WORK TO COMPLETE: Nothing outside the stretch is wanted. Repeat exactly the lines of the listing below from the one that contains "### Why the" through the one that contains "The prediction was a", both ends included.
※ ※ ※
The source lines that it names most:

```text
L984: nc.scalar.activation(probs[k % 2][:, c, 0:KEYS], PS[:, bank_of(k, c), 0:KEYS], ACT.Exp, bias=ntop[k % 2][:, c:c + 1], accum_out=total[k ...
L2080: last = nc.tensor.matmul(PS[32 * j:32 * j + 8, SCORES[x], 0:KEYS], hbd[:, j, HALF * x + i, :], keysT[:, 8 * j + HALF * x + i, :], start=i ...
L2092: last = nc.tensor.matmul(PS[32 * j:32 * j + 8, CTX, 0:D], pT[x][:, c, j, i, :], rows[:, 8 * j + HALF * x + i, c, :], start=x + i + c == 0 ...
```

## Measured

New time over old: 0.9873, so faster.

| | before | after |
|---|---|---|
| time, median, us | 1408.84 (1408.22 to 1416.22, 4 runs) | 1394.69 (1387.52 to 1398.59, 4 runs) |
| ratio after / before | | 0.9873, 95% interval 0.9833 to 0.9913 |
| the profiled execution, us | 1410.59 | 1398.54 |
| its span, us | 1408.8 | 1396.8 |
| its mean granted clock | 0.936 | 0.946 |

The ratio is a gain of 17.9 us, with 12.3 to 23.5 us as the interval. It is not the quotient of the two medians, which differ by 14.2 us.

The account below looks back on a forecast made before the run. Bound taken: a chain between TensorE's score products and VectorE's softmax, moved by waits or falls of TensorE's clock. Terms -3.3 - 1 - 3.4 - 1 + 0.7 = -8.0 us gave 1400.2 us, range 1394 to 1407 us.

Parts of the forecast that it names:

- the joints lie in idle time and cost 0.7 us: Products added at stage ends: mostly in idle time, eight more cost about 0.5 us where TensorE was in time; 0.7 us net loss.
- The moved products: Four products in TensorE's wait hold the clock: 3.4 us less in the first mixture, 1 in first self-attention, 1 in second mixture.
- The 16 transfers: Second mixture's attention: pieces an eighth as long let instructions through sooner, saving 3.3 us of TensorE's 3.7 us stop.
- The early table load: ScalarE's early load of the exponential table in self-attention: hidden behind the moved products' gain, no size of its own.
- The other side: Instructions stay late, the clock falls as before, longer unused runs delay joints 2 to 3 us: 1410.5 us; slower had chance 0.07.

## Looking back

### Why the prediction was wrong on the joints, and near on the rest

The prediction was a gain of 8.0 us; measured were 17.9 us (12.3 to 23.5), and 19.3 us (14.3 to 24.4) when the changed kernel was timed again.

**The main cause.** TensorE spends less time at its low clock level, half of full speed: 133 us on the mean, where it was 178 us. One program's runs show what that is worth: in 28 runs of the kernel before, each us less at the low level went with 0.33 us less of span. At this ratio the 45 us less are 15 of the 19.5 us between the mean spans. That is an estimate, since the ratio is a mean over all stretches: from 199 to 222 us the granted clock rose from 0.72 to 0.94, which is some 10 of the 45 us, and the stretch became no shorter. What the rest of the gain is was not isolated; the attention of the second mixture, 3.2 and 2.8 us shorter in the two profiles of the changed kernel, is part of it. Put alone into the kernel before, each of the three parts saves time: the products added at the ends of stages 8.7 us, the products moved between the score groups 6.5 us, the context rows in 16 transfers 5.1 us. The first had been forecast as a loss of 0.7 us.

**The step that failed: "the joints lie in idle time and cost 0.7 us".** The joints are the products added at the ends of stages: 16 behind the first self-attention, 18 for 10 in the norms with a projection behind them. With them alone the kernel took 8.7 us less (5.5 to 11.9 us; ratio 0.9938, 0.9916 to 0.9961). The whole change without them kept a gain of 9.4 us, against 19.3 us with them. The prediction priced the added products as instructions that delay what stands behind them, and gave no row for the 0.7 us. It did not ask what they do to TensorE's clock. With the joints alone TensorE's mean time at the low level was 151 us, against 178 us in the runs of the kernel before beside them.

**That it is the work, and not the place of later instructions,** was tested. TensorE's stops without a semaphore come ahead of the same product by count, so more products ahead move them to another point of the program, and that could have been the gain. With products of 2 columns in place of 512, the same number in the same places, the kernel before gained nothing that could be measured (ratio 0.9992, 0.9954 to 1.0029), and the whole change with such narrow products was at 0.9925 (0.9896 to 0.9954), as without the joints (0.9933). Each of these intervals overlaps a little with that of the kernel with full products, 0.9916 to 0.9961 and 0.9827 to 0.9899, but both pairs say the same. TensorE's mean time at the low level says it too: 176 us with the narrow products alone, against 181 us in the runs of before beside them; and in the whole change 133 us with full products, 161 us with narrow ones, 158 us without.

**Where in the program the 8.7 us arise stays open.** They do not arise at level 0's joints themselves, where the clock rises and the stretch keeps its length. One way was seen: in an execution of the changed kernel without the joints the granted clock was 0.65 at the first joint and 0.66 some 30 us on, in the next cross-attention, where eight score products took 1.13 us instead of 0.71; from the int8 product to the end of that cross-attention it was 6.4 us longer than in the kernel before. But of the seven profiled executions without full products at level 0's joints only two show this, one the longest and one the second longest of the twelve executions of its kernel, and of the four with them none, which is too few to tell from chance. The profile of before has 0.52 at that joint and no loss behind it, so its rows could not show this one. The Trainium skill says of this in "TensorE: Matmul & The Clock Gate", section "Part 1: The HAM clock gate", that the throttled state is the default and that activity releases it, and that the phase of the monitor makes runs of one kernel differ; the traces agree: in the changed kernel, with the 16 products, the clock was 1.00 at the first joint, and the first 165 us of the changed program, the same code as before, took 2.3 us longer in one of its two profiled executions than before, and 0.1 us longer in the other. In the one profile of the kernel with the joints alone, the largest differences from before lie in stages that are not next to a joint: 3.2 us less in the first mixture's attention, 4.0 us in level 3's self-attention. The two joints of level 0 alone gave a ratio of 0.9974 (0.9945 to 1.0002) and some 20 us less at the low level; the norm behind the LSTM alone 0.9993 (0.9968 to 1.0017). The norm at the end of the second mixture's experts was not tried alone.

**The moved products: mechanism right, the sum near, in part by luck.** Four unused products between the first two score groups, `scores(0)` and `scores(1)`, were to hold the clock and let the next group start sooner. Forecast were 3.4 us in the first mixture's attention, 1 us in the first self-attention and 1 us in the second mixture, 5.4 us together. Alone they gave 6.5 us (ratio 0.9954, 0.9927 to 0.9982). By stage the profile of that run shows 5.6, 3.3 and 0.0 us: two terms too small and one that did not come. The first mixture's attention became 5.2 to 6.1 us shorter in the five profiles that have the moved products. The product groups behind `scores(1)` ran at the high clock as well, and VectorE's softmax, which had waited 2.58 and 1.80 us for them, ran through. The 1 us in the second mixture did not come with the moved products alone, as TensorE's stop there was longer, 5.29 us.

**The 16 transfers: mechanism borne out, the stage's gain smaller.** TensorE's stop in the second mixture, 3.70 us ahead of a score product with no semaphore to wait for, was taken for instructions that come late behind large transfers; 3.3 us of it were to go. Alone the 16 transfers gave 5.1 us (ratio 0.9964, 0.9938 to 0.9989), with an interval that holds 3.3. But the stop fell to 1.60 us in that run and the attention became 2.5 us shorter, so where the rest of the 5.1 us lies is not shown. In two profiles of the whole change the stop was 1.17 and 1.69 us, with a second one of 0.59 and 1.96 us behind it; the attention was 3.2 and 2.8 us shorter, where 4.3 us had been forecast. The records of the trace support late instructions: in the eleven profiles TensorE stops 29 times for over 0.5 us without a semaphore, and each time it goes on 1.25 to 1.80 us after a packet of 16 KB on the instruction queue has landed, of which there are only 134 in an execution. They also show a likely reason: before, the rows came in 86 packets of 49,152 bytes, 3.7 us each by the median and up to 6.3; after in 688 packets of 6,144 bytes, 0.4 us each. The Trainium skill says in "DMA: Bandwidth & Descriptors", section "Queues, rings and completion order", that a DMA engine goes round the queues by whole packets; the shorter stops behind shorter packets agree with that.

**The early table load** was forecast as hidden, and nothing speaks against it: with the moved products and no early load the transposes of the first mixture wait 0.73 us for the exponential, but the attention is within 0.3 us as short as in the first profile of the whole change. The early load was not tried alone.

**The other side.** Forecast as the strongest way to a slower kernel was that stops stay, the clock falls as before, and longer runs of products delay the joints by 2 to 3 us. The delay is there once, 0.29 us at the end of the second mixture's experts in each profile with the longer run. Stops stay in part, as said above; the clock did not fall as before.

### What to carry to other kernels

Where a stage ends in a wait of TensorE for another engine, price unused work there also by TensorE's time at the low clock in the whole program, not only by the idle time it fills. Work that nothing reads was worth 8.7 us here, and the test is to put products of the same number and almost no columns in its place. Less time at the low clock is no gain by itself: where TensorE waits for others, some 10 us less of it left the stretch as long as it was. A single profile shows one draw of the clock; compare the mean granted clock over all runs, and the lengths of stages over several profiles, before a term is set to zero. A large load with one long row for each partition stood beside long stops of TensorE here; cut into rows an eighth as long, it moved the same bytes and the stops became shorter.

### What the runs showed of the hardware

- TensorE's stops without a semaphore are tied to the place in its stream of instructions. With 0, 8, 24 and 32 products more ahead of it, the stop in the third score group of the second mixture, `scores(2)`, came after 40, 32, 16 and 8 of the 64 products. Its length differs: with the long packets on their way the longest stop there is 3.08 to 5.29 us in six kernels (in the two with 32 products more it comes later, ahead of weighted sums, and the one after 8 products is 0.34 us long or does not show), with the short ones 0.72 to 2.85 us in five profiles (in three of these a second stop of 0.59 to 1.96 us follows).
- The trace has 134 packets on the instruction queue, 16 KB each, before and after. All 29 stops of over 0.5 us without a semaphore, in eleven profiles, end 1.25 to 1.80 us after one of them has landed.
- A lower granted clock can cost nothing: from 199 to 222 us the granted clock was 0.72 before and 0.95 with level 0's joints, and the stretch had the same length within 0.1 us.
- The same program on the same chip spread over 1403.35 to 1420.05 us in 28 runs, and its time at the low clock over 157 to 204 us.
※ ※ ※
ANSWER BELOW:
### Why the prediction was wrong on the joints, and near on the rest

The prediction was a gain of 8.0 us; measured were 17.9 us (12.3 to 23.5), and 19.3 us (14.3 to 24.4) when the changed kernel was timed again.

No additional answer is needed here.